This page organizes papers related to artificial intelligence published around the world. This page is summarized using Google Gemini and is operated on a non-profit basis. The copyright of the paper belongs to the author and the relevant institution. When sharing, simply cite the source.
ACCO: Accumulate While You Communicate for Communication-Overlapped Sharded LLM Training
Created by
Haebom
Author
Adel Nabli (MLIA, Mila), Louis Fournier (MLIA), Pierre Erbacher (MLIA), Louis Serrano (MLIA), Eugene Belilovsky (Mila), Edouard Oyallon (MLIA)
Outline
This paper proposes ACCO (Accumulate while Communicate), a novel distributed optimization algorithm that reduces communication overhead and improves memory efficiency during data parallel processing during large-scale language model (LLM) training. ACCO synchronizes delayed gradients while computing new gradients, reducing GPU idle time and supporting heterogeneous hardware.
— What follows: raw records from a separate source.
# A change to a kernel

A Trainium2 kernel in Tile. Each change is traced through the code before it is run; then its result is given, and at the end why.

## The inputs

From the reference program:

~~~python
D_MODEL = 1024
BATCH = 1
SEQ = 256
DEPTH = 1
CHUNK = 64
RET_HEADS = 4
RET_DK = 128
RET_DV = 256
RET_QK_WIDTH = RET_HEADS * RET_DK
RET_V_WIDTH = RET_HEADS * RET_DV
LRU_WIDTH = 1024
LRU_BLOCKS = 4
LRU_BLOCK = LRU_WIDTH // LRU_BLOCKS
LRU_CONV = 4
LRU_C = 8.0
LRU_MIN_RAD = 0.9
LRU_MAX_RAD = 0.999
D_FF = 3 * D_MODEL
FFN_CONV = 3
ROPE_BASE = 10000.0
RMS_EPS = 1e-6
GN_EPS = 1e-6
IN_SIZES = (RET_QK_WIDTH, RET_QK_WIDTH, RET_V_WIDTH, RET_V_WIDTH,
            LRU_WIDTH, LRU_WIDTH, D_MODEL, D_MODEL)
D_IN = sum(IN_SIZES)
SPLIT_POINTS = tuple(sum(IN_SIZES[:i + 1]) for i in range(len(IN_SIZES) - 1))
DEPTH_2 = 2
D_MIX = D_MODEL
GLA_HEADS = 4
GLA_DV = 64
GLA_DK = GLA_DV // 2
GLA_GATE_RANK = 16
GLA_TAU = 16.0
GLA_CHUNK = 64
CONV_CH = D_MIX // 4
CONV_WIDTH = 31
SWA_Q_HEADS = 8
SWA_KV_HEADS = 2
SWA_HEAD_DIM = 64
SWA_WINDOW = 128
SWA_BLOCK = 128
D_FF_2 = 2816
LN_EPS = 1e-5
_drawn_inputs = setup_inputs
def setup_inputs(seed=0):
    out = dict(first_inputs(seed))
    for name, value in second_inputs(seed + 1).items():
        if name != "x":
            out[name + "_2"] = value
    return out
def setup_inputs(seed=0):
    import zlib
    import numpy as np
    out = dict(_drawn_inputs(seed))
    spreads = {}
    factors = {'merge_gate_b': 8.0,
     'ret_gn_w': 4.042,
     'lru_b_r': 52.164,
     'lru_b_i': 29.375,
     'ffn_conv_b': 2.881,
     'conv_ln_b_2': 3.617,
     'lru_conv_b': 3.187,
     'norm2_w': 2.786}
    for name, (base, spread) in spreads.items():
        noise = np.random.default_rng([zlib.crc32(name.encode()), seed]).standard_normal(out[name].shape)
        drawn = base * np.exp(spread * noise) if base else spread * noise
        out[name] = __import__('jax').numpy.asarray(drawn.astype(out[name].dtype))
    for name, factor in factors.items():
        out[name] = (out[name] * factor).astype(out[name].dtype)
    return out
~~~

Furthermore, it introduces a technique that aligns training dynamics with standard distributed optimization to mitigate convergence issues caused by delayed updates. The proposed algorithm is significantly faster than ZeRO-1 and scales effectively across heterogeneous hardware environments.
Takeaways, Limitations
•
Takeaways:
◦
Reducing communication overhead in distributed LLM training
◦
Proposing a memory-efficient optimization algorithm
◦
Reduced GPU idle time and heterogeneous hardware support
◦
Introducing new techniques to solve convergence problems
◦
Demonstrated performance improvements and scalability compared to ZeRO-1
•
Limitations:
◦
Lack of information on specific performance improvement figures and experimental environments.
◦
Algorithm complexity and implementation difficulty
◦
Lack of comparative analysis with other distributed optimization algorithms.